Science fiction has been pretty good to Sir Ridley Scott. Not only did he found his astonishing career on a brace of undisputed classics of the genre, Alien (1979) – which he affectionately termed his “vicious little shocker” – and Blade Runner (1982), but more recently The Martian (2015) was also a copper-bottomed box-office smash. It raked in $650 million worldwide and bagged Oscar nominations for Scott for Best Film, and for star Matt Damon for Best Actor. So news that with Alien: Covenant the great Scott is returning both to the genre, and to the universe he created, has fans salivating.
This latest terrifying instalment of the 40-year-old franchise has the crew of the colony ship Covenant bound for what they believe to be a paradise planet on the far side of the galaxy. However, when they arrive, they find it already seems to have long-established residents: ones that have plenty of teeth…
If 2012’s Prometheus set the stage for Scott’s continuation of his franchise, Covenant is its true heir, advancing the story and deepening our knowledge of the alien species, as well as finally revealing the mysterious origins of the Xenomorphs.
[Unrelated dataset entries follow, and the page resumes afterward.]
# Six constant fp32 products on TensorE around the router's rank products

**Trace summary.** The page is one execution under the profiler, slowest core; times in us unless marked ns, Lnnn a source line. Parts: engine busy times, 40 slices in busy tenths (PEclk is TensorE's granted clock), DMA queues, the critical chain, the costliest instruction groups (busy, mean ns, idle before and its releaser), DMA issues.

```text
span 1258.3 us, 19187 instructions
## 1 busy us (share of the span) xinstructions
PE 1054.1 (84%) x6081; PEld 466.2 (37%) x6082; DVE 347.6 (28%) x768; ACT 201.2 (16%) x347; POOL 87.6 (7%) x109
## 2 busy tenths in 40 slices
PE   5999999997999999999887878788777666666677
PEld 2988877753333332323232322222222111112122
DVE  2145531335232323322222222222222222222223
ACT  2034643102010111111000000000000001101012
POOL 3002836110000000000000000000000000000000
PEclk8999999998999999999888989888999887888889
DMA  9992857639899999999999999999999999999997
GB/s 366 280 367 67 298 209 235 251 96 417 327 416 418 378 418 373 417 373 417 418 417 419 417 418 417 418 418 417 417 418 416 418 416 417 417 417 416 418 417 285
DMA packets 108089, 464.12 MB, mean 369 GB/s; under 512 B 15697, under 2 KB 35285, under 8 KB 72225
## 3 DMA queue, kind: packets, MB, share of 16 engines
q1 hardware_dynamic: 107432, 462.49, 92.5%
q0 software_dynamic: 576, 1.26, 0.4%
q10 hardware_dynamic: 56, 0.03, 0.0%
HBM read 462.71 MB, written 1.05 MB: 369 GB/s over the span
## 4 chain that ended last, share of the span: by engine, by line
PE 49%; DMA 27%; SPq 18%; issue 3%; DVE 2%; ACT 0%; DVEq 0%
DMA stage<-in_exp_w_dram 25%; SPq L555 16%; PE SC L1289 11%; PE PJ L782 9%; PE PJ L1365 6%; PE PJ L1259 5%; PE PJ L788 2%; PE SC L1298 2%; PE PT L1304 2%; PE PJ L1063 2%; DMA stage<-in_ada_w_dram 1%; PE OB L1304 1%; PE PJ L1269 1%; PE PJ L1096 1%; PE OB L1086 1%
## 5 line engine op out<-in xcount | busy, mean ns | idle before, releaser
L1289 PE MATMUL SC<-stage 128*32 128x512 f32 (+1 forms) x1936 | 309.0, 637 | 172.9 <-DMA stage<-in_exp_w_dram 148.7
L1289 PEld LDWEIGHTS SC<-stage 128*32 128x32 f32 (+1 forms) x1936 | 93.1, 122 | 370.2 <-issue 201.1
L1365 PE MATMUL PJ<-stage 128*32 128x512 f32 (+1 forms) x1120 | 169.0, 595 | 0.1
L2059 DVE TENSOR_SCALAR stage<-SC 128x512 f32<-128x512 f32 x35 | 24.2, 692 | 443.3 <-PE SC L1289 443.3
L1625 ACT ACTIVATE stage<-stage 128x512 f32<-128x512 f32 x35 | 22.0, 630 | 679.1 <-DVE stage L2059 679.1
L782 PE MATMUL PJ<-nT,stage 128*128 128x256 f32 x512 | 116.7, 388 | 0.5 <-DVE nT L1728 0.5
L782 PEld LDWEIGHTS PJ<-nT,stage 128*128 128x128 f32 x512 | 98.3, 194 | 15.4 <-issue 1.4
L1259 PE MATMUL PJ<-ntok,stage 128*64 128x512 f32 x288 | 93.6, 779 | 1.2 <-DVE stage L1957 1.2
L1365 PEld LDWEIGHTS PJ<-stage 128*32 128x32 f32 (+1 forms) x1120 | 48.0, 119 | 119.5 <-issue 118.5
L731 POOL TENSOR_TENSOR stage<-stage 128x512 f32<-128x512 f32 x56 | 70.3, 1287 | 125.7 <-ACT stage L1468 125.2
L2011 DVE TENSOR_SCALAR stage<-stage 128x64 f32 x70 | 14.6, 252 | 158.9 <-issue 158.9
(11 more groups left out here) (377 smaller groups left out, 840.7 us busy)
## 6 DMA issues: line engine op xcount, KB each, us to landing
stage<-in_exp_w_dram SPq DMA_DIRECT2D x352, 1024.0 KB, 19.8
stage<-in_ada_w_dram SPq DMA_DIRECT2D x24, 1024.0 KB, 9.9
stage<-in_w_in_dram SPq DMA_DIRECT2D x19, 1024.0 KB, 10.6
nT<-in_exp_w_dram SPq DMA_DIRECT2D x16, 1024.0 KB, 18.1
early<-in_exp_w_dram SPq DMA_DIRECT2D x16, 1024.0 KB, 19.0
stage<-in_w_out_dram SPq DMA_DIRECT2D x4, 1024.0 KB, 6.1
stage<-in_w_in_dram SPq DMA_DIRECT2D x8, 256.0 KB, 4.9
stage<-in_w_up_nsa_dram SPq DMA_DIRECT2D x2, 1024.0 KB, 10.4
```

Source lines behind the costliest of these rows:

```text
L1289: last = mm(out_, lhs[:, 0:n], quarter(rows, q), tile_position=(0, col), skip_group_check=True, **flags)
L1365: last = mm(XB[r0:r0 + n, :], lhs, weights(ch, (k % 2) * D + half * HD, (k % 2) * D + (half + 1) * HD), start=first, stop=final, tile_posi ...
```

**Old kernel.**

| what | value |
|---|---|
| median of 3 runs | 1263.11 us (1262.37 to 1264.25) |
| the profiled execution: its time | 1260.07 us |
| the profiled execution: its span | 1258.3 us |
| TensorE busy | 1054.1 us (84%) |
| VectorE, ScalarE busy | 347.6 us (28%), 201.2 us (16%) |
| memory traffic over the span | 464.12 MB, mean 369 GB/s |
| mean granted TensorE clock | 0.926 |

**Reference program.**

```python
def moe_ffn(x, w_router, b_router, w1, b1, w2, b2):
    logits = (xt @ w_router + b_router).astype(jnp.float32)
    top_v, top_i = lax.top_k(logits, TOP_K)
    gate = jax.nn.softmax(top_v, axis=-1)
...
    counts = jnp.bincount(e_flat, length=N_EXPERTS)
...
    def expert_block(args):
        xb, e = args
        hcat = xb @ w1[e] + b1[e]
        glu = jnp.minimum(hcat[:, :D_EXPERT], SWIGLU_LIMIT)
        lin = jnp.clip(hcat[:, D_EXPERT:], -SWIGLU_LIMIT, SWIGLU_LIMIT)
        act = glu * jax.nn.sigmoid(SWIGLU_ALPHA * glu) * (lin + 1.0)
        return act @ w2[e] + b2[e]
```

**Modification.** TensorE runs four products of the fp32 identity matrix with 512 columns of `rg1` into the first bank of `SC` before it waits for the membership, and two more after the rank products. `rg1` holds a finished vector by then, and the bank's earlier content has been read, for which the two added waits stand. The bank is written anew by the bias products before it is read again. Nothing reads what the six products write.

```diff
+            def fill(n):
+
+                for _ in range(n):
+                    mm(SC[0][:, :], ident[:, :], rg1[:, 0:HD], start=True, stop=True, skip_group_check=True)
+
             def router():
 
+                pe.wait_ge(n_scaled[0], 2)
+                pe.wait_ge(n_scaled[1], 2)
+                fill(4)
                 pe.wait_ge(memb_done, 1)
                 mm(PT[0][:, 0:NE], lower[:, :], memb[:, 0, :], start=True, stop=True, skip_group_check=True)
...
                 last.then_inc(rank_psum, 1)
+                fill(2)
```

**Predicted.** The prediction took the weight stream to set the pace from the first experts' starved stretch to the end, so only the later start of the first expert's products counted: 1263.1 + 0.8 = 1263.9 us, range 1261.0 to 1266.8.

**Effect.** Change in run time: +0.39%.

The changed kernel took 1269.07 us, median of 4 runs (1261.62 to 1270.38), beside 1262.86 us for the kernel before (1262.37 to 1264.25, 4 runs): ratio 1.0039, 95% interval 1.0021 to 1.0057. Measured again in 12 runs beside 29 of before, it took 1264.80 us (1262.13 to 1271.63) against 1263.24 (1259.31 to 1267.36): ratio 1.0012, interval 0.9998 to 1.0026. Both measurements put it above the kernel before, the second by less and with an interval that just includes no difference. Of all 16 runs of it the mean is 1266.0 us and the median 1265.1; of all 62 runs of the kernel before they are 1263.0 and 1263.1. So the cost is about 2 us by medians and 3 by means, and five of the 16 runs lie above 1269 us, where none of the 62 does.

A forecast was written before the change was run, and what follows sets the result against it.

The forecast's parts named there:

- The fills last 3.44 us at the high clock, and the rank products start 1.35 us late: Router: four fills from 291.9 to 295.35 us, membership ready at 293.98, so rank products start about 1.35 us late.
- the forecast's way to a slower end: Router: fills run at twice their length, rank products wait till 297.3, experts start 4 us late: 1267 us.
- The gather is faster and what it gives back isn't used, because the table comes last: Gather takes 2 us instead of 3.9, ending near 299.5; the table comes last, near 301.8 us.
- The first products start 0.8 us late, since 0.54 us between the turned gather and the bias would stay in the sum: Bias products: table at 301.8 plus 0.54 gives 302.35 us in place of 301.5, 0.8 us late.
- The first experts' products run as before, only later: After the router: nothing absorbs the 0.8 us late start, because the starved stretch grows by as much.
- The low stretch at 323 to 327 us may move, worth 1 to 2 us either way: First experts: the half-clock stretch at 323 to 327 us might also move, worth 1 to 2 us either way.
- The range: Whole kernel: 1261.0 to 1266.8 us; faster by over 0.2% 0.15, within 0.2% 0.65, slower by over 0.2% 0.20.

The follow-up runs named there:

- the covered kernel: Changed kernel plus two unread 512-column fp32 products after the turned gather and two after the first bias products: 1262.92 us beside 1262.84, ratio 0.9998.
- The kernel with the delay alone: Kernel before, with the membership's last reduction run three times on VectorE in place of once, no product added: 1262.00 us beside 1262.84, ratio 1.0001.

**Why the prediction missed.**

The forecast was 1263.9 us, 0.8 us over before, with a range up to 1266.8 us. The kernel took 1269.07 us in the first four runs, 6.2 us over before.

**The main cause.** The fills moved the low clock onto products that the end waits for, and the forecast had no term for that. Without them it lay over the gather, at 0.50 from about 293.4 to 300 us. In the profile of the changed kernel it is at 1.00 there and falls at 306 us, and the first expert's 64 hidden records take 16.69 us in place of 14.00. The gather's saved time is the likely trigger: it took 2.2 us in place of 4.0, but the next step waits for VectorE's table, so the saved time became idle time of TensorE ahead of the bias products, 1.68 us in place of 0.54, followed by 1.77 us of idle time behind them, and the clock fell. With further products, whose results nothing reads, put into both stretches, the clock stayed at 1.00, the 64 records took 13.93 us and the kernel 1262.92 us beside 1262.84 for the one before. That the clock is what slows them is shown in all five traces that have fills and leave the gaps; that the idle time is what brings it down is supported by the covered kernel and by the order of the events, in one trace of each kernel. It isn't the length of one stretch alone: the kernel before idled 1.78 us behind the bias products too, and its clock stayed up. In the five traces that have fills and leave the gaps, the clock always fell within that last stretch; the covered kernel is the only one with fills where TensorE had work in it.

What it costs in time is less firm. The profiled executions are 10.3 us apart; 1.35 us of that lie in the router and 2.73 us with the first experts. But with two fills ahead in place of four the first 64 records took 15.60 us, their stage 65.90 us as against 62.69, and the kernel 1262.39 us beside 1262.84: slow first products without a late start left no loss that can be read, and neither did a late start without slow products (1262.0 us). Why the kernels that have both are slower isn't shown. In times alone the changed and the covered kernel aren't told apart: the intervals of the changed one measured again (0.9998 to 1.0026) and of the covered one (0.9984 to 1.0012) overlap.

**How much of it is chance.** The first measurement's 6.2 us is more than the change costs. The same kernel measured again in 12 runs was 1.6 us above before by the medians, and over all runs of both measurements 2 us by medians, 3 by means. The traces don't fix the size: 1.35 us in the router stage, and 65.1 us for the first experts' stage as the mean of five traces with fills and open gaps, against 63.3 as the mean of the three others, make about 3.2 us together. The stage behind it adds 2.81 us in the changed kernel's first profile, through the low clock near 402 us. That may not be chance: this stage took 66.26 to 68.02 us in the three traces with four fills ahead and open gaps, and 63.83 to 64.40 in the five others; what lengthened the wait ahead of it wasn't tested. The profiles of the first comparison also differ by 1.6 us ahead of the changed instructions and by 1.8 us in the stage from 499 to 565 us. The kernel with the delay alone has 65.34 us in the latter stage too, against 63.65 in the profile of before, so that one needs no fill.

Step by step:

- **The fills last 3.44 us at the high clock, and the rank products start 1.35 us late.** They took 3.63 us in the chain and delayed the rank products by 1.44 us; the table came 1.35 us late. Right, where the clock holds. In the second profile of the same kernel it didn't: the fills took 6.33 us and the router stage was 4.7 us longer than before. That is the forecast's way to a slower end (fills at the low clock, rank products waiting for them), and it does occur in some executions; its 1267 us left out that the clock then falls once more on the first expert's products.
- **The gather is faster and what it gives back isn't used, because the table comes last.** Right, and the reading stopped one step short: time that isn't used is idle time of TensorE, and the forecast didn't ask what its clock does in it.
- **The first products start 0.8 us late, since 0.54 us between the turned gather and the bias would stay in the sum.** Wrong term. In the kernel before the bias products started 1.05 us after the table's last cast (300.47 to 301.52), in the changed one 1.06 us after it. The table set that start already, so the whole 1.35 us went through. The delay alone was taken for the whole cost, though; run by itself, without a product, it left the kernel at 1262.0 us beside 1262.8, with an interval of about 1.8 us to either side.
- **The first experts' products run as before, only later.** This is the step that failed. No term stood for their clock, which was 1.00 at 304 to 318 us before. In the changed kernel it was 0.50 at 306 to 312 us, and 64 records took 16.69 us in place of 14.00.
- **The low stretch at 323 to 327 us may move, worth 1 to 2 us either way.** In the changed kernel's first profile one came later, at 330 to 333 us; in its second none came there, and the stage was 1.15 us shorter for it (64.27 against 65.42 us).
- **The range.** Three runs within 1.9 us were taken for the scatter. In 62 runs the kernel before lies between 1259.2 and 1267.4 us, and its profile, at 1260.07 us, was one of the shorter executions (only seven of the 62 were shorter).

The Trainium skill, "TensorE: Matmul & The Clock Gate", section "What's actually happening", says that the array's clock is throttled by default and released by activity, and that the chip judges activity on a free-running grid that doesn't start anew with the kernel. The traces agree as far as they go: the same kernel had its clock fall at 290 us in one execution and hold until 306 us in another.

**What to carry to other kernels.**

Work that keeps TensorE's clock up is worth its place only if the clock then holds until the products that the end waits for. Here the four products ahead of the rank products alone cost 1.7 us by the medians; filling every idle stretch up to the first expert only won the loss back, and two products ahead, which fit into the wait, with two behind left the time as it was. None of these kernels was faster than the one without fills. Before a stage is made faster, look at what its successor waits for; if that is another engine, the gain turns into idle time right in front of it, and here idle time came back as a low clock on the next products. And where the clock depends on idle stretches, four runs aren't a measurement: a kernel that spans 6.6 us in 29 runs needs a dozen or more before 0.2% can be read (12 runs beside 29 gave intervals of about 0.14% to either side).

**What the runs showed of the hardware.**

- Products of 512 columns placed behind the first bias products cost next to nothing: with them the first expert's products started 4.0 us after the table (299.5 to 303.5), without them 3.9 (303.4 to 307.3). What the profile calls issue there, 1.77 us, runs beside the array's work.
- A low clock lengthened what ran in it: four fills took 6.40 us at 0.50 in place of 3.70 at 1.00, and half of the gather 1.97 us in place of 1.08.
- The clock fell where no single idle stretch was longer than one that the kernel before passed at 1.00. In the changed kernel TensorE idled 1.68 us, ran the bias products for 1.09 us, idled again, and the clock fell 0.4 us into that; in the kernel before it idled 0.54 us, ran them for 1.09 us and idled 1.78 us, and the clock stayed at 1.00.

Fans will be delighted with the R-rated, thrillingly bloody action, which is clearly located in the universe of the original film.
However, the tense story of hapless human colonists attempting to survive in unbelievably harsh circumstances billions of miles from home, together with Scott’s trademark breathtaking visual realisation of the hostile alien planet, will also be a great introduction for newbies – or at least those who don’t mind doing a bit of casual cowering at their local Picturehouse.
“It’s beginning to answer the who and why,” Scott says of the film, which has Michael Fassbender returning as a couple of android characters, and newcomer Katherine Waterston (last seen interacting with a different kind of fictional fauna in JK Rowling’s Fantastic Beasts And Where To Find Them) as a reluctant heroine, who might be the last hope for a new civilisation.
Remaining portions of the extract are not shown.